Она открыла мне дверь, небрежно затягиваясь сигаретой, и воскликнула:
— Вот это гость!
Ничуть не смущаясь моей милицейской формы и строгого выражения лица, она жестом пригласила меня пройти. На вид ей было лет двадцать пять. Внешность — ничего особенного, не сказать, чтоб красавица, но и не дурнушка. Длинные обесцвеченные волосы рассыпались по плечам. Косметики, пожалуй, было многовато. Вот и все, что осталось в памяти от той встречи.
Помню еще, как я утихомиривал ее шумную компанию. Милицию вызвала пожилая женщина из соседней квартиры, которая не могла уснуть. Их было человек шесть, на столе стояли пустые бутылки из-под водки и сухого вина. Магнитофон работал на полную мощность. Хозяйка квартиры вошла за мной и бесцеремонно села на колени к молодому человеку, который был сильно пьян.
— Чем обязаны? — еле выговорил он.
Я сказал, что час уже поздний и давно пора убавить звук, но поскольку никто из компании не пошевелился, прошел и выключил магнитофон.
— Мы у себя дома, и делаем все, что хотим! — возмутилась хозяйка, тряхнула волосами и демонстративно поцеловала парня в губы.
— А девушкам даже у себя дома вредно курить, — отпарировал я, направляясь к выходу.
— А я давно уже не девушка.
Эти слова компания поддержала шумным хохотом.
— Не возражаю, — сказал я, начиная злиться. — Это действительно ваше личное дело. А вот шуметь после одиннадцати вечера чревато штрафом, согласно постановлению горисполкома. Так что включать магнитофон не советую.
Я вышел и немного постоял у входной двери, проверяя действенность предупреждения. Магнитофон включили, но чуть слышно.
Уже сидя в патрульной машине, я подумал, что никогда в жизни не женился бы на такой развязной девице.
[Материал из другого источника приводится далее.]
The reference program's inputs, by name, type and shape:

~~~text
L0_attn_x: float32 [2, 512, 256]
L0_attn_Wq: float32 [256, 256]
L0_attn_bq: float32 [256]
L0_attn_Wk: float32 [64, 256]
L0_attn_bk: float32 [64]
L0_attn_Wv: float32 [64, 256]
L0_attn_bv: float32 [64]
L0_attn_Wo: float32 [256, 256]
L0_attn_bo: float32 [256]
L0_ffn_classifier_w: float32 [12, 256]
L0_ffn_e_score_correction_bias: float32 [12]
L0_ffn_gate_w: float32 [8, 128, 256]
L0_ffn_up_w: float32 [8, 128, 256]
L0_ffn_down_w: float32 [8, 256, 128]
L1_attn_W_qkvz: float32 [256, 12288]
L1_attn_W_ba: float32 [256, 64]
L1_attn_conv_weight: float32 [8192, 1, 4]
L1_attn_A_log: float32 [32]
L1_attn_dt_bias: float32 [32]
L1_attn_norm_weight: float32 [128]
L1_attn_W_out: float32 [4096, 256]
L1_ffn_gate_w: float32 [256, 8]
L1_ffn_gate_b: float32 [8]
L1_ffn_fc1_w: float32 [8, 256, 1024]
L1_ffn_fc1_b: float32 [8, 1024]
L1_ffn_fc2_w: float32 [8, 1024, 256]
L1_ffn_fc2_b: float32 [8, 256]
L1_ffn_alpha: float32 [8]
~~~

Но случай свел нас вновь в ДК имени Дзержинского, когда мы отмечали День советской милиции. Как она туда попала — до сих пор ума не приложу. Мы сразу узнали друг друга, но я, признаться, не ожидал, что она пригласит меня на танец.
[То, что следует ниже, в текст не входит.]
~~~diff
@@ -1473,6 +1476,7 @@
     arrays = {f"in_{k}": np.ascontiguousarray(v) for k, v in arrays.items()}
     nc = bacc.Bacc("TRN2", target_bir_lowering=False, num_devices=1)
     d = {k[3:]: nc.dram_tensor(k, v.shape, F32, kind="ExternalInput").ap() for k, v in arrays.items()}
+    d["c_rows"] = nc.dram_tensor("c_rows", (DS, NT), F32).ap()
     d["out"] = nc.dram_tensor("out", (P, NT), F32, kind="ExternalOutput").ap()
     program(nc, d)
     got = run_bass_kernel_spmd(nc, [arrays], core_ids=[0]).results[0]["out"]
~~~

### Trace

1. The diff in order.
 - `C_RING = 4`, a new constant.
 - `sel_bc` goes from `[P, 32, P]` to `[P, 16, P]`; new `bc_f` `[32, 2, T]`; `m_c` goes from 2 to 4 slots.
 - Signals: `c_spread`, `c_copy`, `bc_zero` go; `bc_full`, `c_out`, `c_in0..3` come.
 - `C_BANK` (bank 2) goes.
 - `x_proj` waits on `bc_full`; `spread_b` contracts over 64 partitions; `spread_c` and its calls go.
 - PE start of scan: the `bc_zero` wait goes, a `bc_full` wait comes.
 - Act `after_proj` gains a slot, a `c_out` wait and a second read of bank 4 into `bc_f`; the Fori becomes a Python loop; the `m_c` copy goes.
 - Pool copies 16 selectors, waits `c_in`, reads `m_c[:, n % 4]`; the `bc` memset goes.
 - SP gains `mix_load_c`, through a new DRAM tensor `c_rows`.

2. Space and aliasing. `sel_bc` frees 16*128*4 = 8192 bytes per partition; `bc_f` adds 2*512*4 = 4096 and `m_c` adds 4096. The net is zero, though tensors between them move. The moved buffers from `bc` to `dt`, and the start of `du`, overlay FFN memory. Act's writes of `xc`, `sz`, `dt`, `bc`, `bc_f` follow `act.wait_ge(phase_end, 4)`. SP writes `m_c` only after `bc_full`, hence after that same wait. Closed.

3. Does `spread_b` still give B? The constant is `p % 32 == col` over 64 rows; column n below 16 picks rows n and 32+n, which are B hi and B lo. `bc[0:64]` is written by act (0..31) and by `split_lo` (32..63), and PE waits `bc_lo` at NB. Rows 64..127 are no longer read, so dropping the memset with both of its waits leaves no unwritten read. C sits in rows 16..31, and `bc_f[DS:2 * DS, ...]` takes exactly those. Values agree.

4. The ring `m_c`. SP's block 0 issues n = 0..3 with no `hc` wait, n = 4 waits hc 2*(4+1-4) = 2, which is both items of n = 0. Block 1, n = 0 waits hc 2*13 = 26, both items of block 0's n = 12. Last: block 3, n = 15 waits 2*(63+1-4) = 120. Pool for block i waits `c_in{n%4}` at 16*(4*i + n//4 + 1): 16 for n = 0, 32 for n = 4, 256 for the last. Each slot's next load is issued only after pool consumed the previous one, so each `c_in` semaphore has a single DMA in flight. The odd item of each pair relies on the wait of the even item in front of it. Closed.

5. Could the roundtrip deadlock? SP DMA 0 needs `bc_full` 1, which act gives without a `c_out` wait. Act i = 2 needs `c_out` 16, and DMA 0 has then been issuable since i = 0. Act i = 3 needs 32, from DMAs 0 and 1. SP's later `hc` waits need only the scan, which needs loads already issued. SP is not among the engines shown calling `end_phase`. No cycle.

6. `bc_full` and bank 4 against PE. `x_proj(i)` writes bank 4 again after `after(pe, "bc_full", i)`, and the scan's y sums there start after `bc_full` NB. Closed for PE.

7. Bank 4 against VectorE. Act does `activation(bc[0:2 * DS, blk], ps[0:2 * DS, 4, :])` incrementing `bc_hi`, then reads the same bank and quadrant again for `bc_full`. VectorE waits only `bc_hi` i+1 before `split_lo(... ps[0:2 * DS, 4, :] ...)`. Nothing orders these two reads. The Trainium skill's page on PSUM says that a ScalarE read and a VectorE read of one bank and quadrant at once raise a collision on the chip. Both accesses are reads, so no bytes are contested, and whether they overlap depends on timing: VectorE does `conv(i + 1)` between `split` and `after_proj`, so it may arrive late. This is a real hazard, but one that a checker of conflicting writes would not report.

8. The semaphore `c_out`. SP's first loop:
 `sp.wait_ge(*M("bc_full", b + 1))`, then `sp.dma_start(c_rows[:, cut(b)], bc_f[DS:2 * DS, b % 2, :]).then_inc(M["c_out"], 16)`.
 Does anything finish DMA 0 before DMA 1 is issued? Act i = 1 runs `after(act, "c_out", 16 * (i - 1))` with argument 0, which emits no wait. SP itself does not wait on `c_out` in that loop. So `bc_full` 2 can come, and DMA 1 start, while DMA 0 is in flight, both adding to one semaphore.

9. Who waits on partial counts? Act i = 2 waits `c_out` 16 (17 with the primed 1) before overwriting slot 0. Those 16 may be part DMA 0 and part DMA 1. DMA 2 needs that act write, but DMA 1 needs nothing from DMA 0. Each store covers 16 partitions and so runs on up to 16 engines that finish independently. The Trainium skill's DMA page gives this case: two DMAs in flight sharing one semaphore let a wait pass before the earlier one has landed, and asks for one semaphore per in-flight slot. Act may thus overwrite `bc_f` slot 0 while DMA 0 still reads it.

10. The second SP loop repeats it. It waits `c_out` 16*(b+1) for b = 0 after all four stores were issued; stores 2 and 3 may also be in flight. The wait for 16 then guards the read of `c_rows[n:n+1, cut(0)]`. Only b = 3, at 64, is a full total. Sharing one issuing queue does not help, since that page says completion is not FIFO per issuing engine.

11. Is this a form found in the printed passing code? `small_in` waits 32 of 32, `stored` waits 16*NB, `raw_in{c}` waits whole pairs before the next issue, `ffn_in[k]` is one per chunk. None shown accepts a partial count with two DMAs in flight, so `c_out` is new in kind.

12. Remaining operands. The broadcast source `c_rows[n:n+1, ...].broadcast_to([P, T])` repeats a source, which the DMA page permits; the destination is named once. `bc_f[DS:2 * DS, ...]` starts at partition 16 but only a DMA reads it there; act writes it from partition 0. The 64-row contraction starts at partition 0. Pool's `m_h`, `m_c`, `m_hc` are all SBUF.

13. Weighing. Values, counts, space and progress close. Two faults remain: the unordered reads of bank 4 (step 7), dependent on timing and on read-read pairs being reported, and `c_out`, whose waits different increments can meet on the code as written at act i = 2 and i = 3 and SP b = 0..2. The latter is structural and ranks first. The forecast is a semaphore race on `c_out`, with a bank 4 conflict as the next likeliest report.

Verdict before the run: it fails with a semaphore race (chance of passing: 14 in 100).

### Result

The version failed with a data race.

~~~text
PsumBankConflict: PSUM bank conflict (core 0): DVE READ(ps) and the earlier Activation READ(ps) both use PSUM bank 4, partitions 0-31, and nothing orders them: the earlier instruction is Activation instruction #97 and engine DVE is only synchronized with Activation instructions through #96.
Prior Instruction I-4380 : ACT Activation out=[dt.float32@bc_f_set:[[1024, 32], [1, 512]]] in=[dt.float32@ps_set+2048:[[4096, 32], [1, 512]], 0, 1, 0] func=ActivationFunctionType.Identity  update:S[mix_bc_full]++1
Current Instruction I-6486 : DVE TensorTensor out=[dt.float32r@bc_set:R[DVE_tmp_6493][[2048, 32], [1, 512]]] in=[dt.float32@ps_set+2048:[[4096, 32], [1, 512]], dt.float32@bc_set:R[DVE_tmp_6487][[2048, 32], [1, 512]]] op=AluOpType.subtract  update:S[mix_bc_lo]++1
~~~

— Удивлены? — спросила она игривым тоном.
— Самую малость, — сознался я. — Я даже не знаю вашего имени.
— Надежда, — просто сказала она, и мне это понравилось.
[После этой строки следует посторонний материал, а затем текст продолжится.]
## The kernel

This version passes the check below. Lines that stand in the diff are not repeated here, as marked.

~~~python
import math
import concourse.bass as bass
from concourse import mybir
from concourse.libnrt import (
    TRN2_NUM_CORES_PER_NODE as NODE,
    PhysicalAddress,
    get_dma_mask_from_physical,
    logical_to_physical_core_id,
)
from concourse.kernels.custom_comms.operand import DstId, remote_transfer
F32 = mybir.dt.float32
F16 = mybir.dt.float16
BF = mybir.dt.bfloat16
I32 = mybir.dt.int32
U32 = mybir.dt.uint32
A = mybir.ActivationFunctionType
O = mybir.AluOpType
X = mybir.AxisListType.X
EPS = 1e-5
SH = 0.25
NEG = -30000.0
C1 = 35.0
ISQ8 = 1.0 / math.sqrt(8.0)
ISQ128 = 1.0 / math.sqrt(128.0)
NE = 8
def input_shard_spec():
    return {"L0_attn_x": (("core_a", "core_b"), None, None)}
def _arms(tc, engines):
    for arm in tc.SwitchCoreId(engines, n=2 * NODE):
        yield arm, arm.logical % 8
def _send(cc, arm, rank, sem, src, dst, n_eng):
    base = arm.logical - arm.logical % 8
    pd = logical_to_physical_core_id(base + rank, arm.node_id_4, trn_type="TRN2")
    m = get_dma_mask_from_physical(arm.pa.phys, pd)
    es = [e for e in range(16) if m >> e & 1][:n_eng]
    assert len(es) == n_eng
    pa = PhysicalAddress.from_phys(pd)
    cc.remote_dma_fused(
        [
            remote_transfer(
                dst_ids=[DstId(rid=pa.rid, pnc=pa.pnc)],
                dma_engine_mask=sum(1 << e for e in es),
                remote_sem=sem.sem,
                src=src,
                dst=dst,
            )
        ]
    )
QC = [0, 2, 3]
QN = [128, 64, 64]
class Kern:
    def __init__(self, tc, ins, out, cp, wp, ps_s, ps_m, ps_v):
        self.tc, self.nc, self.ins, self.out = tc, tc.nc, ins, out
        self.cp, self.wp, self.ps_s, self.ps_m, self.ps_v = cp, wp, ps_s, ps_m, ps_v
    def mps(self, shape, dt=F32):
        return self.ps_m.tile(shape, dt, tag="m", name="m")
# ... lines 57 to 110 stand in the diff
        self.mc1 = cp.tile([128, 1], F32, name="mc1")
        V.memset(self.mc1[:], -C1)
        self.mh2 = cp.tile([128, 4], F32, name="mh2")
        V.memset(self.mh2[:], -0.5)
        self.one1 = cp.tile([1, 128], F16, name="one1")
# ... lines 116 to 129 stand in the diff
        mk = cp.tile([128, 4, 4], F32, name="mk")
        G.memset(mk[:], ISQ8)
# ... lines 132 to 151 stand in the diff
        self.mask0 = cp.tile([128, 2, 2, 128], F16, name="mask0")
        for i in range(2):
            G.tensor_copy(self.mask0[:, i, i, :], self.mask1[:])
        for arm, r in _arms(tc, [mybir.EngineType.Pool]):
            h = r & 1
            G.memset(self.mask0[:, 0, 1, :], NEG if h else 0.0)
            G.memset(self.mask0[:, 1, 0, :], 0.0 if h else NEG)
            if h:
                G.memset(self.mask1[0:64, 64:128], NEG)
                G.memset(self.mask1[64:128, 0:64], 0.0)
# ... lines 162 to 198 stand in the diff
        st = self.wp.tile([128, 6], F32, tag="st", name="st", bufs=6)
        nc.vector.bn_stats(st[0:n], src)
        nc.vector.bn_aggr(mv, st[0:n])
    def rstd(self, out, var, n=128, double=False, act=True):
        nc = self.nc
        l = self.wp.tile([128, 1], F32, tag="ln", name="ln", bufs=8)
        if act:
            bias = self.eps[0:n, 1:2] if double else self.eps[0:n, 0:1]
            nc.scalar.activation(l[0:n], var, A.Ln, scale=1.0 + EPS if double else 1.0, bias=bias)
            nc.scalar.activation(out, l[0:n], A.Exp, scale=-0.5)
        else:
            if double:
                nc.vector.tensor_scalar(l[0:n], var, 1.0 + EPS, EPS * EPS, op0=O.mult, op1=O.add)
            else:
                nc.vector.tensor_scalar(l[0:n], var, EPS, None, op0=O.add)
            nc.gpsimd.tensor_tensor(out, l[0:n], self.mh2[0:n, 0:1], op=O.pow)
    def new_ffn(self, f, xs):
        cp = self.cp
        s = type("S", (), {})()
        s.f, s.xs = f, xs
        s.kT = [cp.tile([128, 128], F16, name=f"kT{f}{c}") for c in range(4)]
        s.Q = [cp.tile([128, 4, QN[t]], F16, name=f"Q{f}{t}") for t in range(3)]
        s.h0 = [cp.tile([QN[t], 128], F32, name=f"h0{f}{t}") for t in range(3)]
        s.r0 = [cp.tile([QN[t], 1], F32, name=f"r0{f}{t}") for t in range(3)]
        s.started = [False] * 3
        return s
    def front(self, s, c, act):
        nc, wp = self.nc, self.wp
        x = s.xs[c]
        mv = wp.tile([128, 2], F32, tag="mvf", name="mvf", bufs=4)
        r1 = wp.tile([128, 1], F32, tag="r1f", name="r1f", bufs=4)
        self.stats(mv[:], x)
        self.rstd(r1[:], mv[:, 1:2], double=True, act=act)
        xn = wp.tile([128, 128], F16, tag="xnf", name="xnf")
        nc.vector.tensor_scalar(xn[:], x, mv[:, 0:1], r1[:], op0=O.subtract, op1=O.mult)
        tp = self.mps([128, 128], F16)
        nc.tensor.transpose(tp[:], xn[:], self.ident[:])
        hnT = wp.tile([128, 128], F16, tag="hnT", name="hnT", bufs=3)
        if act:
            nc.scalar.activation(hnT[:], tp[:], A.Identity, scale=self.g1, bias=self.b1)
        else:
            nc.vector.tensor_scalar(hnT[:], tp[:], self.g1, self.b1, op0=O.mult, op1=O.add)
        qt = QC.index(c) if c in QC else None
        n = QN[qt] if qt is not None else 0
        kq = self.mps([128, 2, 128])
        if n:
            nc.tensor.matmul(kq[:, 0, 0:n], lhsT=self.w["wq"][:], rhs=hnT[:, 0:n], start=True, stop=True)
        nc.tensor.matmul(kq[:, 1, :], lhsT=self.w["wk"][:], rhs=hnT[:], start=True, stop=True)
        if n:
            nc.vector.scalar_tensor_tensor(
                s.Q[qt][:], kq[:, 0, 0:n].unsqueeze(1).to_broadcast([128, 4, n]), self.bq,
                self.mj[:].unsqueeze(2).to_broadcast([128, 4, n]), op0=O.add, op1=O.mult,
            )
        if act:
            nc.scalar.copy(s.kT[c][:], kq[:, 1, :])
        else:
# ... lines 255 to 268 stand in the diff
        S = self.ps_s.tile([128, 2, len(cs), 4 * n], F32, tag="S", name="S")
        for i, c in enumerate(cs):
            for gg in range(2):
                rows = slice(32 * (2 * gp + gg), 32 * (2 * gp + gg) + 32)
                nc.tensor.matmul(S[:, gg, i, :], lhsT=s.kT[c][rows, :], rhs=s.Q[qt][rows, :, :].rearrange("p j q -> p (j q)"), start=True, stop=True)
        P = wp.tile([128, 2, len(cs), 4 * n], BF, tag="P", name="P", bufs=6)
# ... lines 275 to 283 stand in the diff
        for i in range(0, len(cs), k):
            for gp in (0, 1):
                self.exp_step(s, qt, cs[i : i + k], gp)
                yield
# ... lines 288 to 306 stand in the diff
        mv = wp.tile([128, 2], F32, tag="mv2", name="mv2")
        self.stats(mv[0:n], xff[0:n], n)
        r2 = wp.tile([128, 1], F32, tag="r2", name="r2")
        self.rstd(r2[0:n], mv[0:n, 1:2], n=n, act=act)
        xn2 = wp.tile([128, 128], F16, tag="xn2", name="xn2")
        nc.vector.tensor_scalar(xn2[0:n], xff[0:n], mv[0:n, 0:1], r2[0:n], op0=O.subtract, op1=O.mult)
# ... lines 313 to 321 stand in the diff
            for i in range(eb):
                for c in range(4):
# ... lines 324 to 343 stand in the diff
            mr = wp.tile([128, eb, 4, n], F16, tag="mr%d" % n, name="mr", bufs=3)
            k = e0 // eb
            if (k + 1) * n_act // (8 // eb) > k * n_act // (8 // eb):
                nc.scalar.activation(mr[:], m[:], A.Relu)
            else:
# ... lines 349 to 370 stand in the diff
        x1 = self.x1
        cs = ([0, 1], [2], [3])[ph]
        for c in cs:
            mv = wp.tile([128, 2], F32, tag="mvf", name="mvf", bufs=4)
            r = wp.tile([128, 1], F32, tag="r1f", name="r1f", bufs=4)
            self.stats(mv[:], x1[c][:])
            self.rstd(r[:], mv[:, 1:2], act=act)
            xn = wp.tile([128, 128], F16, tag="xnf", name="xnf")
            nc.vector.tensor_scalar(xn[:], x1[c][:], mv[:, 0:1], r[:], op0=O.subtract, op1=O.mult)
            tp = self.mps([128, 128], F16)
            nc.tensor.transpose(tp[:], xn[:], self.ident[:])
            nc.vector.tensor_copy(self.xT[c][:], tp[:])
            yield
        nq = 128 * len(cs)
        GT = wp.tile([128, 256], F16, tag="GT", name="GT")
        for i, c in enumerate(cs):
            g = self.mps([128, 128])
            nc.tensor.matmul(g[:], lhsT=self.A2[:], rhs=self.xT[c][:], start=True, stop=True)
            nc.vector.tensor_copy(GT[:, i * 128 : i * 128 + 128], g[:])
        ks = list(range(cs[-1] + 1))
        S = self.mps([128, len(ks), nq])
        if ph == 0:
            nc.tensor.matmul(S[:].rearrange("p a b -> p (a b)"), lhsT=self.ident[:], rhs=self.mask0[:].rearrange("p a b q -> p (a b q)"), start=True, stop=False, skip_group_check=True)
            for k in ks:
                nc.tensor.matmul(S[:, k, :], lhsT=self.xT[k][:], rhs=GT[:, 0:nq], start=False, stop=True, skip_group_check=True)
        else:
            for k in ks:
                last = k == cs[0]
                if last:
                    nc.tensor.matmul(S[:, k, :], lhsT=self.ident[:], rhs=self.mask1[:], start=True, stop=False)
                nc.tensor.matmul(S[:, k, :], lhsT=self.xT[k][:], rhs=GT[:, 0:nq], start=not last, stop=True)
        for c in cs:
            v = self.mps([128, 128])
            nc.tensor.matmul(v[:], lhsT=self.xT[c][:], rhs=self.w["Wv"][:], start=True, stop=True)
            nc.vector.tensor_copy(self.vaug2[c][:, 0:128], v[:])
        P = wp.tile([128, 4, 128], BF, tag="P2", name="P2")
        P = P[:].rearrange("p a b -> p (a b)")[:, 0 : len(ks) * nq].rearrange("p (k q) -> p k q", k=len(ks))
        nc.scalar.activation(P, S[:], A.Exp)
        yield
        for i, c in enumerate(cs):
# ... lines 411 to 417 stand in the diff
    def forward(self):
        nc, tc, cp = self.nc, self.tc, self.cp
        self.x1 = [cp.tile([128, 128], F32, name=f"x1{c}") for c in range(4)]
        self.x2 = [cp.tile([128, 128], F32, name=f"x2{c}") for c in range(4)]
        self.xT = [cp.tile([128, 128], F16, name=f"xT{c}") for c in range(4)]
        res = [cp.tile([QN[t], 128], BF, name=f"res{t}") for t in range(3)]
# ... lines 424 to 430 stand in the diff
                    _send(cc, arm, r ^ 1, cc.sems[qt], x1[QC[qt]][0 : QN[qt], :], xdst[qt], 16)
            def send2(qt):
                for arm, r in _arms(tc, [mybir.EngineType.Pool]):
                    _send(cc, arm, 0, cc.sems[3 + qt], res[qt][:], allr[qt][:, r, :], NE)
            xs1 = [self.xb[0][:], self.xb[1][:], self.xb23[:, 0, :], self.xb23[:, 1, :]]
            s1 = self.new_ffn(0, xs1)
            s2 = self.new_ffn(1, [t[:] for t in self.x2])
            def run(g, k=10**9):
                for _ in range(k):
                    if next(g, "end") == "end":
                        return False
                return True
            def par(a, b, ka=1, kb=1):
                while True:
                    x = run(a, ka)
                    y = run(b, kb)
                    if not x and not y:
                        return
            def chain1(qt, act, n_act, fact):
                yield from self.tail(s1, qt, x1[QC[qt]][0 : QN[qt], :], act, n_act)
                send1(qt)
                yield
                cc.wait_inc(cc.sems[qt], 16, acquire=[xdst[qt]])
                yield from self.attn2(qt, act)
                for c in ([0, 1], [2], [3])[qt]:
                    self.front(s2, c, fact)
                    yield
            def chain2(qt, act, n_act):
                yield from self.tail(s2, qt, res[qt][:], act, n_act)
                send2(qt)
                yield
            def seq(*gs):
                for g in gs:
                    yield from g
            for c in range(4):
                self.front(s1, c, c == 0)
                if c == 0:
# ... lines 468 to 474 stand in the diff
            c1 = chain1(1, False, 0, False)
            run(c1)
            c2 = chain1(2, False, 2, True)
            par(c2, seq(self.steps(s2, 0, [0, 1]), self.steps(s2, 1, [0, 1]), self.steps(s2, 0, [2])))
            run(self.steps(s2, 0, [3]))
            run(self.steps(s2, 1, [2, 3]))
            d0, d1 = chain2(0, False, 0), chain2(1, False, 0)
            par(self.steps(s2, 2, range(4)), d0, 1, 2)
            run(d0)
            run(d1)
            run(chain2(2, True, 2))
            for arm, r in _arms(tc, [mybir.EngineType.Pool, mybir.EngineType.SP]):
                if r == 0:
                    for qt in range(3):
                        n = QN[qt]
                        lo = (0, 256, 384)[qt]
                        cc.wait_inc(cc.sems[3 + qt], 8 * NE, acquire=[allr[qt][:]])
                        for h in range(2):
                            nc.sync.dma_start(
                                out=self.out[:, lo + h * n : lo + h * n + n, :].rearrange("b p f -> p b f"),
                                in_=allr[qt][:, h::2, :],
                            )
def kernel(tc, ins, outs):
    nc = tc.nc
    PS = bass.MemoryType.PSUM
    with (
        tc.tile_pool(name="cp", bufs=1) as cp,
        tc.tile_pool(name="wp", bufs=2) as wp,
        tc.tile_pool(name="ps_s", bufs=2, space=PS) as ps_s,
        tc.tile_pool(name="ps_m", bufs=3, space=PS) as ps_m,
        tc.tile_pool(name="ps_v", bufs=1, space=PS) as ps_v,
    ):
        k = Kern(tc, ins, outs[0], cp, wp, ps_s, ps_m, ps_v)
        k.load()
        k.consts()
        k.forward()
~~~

Я проводил ее домой и простился у подъезда довольно холодно, давая понять, что не собираюсь продолжать знакомство.
Она сказала:
— И вы даже не попросите у меня телефон?
— Даже не попрошу.
— Тогда я вам его сама оставлю.
Спустя, наверное, месяц, где-то перед Новым годом, мы задерживали группу вооруженных парней, которые подозревались в квартирных кражах. В подвале было темно, и когда я отбирал у одного из них пистолет, раздался выстрел. К счастью, пистолет оказался стартовым, но пороховые газы обожгли мне глаза. Я почувствовал адскую боль, мне помогли подняться наверх, и тут я понял, что ничего не вижу.
Еще несколько дней в больнице я с трудом различал только силуэты. Я не мог видеть, не мог читать, мне оставалось только думать.
А если бы это было боевое оружие? Я бы, конечно, погиб. Но ведь когда я шел в милицию, меня не пугало, что такое может произойти. Вот только геройскую смерть от бандитской пули я воспринял несколько отстраненно, словно меня убьют, но я буду жить. Буду? Но как? Кто-то верит в бессмертие души. Кто-то ищет продолжения жизни в детях. А я? Если бы меня убили, не осталось бы никого. Ни детей, ни жены… Даже девушки у меня нет…
Мне стало так тоскливо и одиноко, что я заплакал, как ребенок.
Я попросил медсестру набрать номер телефона. Голос у Надежды был тревожный:
— В больнице? Конечно, приду. Завтра же и приду.
Она не обманула. Она принесла с собой запах снега и мандаринов. Протягивая пакетик с фруктами, Надежда сказала:
— Это тебе от Деда Мороза.
Кажется, именно тогда мы перешли на «ты».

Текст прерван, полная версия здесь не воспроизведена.